Ticker | No of HFs with positions | Total Value of HF Positions (x1000) | Change in HF Position |
---|---|---|---|
UGP | 7 | 38733 | 2 |
RLI | 20 | 160243 | 5 |
AGIO | 30 | 460464 | 7 |
TPR | 39 | 533337 | 2 |
SSD | 21 | 200223 | -5 |
AGI | 16 | 399028 | -3 |
DOYU | 15 | 77638 | 0 |
Average | 21.1 | 267095 | 1.1 |
View table here if you experience formatting issues.

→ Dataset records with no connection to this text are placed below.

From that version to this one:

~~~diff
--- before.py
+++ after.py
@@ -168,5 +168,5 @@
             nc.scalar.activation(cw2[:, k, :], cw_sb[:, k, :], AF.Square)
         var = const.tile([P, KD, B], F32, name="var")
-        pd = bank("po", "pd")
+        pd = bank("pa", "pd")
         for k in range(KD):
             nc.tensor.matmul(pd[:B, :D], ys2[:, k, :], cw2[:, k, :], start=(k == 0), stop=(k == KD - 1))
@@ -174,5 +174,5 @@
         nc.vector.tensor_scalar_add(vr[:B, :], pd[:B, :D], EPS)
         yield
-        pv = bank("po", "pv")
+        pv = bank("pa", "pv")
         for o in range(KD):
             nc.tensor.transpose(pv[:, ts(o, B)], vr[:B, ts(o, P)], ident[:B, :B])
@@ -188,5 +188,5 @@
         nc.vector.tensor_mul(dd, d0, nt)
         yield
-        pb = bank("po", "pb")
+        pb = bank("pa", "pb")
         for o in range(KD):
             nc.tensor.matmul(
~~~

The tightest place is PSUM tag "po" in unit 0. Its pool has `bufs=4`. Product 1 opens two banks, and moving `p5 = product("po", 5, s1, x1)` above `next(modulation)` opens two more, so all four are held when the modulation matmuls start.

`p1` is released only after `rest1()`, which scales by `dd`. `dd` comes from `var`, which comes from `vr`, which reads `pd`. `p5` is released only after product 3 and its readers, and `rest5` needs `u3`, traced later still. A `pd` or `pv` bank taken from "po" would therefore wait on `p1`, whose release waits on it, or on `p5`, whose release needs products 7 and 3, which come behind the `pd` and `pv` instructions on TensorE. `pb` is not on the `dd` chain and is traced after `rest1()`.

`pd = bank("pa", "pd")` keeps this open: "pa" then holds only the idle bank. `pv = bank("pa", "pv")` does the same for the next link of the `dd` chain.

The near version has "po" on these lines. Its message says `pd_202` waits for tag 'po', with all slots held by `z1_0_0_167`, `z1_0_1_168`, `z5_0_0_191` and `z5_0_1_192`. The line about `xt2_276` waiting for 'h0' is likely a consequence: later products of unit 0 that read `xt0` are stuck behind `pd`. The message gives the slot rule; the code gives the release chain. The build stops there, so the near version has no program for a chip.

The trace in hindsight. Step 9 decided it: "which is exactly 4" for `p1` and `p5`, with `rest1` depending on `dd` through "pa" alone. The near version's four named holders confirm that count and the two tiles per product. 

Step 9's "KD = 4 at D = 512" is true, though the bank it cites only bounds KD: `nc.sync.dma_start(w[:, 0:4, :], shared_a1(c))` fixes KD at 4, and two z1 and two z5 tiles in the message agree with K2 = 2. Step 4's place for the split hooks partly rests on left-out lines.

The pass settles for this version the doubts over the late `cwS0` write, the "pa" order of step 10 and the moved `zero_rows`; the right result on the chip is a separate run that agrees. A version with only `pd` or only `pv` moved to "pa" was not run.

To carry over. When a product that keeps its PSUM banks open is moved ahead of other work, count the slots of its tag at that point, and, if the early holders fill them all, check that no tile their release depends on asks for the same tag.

As you can see these stocks had an average of 21.1 hedge funds with bullish positions and the average amount invested in these stocks was $267 million. That figure was $493 million in DKS’s case. Tapestry, Inc. (NYSE:TPR) is the most popular stock in this table. On the other hand Ultrapar Participacoes SA (NYSE:UGP) is the least popular one with only 7 bullish hedge fund positions. Compared to these stocks Dicks Sporting Goods Inc (NYSE:DKS) is more popular among hedge funds. Our overall hedge fund sentiment score for DKS is 87.3. Stocks with higher number of hedge fund positions relative to other stocks as well as relative to their historical range receive a higher sentiment score. Our calculations showed that top 10 most popular stocks among hedge funds returned 41.4% in 2019 and outperformed the S&P 500 ETF (SPY) by 10.1 percentage points. These stocks returned 33% in 2020 through the end of August but still managed to beat the market by 23.2 percentage points. Hedge funds were also right about betting on DKS as the stock returned 31.2% since the end of June and outperformed the market by an even larger margin. Hedge funds were clearly right about piling into this stock relative to other stocks with similar market capitalizations.